• TASK DETAILS
Where does the string "True" occur in the entries below? Copy every line where it does.

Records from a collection
_ _ _ _ _ _ _
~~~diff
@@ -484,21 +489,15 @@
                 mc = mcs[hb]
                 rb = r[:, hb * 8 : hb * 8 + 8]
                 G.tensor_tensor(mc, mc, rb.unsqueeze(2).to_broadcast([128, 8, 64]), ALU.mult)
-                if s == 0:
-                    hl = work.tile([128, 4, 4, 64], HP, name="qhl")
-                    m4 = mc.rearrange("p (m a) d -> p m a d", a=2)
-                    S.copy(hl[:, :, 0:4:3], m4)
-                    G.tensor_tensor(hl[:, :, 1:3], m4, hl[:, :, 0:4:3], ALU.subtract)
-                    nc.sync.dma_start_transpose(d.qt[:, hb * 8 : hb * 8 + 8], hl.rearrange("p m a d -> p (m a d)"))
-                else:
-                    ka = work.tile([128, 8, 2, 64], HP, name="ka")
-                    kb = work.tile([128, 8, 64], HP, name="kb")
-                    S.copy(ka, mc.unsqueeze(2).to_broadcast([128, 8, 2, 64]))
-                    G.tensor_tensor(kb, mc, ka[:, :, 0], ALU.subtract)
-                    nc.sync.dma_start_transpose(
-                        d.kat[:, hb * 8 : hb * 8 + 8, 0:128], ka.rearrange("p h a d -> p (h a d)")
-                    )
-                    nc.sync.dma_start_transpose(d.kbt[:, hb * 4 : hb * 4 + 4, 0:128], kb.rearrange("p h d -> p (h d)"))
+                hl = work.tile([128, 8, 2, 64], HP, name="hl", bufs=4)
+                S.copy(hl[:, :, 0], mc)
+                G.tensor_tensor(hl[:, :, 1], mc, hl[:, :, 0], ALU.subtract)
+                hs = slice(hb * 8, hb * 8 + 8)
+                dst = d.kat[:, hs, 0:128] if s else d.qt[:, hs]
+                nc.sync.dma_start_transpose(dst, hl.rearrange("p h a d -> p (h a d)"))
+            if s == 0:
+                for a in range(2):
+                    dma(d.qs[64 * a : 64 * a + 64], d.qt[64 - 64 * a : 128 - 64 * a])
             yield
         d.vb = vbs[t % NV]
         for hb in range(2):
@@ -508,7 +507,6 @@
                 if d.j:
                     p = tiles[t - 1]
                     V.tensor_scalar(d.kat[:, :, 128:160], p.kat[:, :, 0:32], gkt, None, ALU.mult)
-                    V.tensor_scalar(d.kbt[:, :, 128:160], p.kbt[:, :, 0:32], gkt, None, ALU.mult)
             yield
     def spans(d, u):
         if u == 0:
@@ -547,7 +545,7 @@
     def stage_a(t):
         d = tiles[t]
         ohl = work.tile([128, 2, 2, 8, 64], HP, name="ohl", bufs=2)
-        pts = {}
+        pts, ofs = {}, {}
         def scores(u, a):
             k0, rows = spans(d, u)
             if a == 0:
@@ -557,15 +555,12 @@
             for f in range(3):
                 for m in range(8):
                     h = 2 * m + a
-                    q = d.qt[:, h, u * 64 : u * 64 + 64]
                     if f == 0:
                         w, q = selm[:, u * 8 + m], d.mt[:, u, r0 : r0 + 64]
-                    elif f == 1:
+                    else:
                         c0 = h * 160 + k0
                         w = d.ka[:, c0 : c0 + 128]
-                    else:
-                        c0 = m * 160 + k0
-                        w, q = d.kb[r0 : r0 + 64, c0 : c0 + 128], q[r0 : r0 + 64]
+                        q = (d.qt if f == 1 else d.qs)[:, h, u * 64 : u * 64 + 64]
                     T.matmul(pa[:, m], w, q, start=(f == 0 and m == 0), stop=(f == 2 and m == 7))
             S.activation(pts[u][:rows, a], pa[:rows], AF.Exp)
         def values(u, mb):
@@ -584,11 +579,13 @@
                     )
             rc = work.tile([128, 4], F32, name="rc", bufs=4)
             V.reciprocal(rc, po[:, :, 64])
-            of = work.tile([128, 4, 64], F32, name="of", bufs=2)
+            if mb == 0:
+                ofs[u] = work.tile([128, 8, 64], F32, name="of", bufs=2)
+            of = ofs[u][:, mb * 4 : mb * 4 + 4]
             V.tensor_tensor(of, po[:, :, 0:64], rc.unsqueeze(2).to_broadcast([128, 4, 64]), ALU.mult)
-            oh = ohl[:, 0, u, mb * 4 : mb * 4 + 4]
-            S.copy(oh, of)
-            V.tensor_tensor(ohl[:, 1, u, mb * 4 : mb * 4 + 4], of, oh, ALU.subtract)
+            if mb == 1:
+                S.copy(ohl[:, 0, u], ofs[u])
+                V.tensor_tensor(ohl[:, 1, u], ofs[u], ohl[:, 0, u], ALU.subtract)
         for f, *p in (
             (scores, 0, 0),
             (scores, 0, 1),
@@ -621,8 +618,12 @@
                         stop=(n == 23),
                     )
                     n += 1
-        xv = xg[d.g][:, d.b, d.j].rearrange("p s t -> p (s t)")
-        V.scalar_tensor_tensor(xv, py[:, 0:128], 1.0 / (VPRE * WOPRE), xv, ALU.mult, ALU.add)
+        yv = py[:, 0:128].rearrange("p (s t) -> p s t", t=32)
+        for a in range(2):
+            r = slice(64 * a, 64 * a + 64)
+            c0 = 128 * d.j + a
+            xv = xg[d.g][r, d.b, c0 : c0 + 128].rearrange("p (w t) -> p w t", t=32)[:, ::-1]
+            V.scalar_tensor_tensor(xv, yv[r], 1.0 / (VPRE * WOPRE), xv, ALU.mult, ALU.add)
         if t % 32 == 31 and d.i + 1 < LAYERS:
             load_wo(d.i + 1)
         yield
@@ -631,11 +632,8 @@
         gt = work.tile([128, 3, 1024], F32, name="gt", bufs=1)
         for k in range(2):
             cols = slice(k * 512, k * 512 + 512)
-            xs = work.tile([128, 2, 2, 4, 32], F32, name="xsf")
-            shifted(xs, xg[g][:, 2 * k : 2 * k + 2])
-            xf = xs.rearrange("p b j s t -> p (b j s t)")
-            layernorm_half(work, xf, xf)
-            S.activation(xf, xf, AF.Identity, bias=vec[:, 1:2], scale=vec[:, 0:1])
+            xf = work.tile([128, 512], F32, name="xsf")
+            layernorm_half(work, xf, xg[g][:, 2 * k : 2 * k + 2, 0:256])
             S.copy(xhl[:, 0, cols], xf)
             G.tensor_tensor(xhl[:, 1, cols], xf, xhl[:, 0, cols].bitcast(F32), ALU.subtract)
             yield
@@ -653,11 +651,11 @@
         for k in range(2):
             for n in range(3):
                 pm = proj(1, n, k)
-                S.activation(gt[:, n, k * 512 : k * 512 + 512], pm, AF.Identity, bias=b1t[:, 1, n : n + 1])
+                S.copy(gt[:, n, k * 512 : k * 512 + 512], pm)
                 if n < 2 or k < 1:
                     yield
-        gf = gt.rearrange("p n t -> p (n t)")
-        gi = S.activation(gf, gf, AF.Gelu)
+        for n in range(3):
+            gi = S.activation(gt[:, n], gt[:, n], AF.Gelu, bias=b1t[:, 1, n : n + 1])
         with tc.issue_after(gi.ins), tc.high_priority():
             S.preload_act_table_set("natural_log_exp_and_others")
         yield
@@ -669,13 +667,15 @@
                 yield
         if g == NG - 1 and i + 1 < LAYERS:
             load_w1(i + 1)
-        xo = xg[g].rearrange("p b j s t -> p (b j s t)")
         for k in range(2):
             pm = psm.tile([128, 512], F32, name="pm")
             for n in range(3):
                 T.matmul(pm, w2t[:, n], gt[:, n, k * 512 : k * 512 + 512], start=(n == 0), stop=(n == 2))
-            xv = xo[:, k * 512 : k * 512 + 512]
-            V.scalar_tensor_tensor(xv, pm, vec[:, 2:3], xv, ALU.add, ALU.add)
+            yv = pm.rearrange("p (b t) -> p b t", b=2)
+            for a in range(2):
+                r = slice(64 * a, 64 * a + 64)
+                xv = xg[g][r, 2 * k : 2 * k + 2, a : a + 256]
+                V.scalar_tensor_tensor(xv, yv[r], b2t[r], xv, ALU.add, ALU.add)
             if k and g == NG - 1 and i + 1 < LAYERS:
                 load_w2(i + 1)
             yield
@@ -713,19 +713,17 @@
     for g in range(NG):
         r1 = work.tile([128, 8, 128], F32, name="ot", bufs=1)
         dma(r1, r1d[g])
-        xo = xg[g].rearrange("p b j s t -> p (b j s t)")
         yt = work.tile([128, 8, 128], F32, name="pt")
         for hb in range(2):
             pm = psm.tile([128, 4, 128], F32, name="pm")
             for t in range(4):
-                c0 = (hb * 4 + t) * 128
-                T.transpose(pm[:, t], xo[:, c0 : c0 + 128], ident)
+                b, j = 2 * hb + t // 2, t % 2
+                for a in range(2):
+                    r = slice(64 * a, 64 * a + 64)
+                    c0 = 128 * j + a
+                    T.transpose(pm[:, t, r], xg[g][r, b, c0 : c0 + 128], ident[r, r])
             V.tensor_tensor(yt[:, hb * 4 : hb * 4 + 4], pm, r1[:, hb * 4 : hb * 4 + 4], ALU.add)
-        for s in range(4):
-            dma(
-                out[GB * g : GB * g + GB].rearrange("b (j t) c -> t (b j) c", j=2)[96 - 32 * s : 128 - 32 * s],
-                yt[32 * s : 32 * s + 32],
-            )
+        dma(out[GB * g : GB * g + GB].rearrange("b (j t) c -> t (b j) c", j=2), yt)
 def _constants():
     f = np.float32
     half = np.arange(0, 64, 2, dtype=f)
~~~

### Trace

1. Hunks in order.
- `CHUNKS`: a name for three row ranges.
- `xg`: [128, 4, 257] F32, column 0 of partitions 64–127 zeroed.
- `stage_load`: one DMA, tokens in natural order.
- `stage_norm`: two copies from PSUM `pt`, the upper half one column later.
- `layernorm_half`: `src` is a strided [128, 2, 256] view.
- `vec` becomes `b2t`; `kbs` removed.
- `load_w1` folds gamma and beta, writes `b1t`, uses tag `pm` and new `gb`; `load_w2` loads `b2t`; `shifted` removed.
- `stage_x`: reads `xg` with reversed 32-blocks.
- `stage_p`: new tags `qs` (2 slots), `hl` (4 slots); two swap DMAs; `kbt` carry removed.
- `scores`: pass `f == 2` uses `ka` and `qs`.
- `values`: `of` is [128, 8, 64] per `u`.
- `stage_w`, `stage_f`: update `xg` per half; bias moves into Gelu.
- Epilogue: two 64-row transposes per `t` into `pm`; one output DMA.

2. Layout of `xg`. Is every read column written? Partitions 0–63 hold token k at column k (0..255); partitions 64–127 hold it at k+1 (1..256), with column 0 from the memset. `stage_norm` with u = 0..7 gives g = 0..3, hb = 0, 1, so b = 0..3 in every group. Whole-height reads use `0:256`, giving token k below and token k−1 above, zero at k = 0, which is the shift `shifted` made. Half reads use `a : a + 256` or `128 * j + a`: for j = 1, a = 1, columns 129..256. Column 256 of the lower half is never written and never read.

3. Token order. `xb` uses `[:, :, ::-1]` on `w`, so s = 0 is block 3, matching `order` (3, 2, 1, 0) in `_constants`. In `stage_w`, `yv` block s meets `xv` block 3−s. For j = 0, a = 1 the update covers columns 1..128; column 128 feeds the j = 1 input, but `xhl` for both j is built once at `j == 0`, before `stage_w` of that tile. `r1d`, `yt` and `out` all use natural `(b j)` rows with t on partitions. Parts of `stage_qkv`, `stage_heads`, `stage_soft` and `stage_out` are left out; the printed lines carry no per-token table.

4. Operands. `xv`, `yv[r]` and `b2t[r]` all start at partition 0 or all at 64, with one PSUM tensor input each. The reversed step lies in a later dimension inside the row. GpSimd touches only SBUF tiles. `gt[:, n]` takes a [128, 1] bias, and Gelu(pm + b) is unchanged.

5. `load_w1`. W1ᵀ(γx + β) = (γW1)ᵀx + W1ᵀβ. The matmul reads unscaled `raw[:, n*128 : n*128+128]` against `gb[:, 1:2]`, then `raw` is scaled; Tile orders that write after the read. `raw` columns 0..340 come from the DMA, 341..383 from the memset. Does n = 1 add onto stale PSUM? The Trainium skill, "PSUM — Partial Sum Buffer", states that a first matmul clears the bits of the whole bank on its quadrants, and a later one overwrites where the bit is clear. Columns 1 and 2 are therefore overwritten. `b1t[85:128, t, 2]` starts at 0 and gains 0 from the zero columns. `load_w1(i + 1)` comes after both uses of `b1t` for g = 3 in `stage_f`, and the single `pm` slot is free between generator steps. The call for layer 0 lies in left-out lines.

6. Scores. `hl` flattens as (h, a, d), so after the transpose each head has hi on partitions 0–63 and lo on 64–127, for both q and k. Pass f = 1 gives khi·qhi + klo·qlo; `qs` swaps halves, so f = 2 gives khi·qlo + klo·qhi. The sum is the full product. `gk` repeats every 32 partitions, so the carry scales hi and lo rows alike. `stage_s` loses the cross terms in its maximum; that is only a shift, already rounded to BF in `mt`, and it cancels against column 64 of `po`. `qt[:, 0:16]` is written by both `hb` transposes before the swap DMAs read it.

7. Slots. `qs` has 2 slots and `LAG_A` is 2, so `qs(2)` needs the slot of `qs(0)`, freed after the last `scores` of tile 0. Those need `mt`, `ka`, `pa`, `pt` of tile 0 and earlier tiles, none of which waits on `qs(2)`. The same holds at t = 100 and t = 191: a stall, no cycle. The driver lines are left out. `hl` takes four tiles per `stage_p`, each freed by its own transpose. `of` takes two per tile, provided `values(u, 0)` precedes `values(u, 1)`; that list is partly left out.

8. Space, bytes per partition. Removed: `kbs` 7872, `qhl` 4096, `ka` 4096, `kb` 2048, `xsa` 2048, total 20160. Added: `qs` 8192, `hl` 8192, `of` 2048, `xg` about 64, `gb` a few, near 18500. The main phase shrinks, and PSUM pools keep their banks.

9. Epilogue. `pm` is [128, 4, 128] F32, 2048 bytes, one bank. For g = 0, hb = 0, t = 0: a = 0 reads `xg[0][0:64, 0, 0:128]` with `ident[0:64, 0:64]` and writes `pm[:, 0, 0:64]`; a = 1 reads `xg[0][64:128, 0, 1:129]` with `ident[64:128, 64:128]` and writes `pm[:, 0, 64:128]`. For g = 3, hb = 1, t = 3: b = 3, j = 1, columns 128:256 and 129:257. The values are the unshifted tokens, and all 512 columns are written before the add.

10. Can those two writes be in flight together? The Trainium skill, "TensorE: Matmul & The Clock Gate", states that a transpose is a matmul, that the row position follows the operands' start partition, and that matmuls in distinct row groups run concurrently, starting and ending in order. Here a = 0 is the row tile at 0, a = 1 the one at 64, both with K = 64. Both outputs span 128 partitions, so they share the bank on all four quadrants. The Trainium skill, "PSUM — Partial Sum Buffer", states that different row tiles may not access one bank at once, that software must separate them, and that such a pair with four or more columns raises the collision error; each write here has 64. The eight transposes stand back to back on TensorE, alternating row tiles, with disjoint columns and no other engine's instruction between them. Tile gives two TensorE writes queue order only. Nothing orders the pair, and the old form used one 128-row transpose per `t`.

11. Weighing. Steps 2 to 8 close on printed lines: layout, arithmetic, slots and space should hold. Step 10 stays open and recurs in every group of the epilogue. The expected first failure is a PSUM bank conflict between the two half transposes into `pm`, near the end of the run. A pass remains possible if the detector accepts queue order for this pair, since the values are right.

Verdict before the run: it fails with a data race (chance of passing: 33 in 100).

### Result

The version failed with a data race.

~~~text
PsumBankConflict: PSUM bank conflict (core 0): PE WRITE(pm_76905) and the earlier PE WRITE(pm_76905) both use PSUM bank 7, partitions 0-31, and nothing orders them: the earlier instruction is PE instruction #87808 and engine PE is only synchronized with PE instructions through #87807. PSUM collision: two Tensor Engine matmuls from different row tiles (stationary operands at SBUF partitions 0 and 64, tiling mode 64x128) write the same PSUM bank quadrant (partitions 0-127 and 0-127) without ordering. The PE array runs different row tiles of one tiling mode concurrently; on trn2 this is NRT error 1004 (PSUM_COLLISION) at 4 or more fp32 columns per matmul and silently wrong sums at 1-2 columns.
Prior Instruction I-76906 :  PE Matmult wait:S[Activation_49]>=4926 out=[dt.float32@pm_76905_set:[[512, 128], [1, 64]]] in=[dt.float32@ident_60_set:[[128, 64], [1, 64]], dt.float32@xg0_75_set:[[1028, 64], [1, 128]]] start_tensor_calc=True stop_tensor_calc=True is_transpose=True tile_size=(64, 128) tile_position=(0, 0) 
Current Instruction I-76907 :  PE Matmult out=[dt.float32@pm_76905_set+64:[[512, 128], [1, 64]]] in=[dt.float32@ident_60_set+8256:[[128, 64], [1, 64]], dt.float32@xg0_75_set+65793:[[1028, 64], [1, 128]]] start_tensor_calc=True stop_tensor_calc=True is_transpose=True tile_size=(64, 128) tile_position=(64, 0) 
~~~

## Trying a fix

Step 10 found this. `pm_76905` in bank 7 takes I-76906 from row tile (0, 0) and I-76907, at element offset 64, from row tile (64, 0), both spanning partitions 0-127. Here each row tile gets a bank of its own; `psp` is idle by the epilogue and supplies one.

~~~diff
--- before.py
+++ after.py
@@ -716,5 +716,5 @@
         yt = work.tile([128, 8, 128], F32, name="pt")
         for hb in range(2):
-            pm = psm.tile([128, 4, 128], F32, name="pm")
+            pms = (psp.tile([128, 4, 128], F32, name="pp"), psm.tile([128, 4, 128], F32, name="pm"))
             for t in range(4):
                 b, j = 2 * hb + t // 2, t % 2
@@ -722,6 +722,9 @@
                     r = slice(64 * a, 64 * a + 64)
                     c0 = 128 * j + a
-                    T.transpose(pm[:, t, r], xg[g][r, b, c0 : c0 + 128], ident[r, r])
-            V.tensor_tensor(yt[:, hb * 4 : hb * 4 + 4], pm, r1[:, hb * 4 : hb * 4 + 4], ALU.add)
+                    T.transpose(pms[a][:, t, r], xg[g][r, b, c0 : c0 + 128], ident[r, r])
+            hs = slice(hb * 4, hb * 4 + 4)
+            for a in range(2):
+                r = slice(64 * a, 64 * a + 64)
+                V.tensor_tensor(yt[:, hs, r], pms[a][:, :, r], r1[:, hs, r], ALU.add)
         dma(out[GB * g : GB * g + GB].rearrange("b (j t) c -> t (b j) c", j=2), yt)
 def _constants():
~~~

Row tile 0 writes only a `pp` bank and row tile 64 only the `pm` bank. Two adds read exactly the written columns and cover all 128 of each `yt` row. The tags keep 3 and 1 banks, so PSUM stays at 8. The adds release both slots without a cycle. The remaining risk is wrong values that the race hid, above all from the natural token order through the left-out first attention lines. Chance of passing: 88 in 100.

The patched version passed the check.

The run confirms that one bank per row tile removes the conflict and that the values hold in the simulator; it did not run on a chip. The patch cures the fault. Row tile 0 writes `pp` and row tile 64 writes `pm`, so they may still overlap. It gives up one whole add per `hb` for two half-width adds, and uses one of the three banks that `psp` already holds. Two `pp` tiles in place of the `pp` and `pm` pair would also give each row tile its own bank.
_ _ _ _ _ _ _
• RESPONSE TO THIS TASK
Prior Instruction I-76906 :  PE Matmult wait:S[Activation_49]>=4926 out=[dt.float32@pm_76905_set:[[512, 128], [1, 64]]] in=[dt.float32@ident_60_set:[[128, 64], [1, 64]], dt.float32@xg0_75_set:[[1028, 64], [1, 128]]] start_tensor_calc=True stop_tensor_calc=True is_transpose=True tile_size=(64, 128) tile_position=(0, 0) 
Current Instruction I-76907 :  PE Matmult out=[dt.float32@pm_76905_set+64:[[512, 128], [1, 64]]] in=[dt.float32@ident_60_set+8256:[[128, 64], [1, 64]], dt.float32@xg0_75_set+65793:[[1028, 64], [1, 128]]] start_tensor_calc=True stop_tensor_calc=True is_transpose=True tile_size=(64, 128) tile_position=(64, 0) 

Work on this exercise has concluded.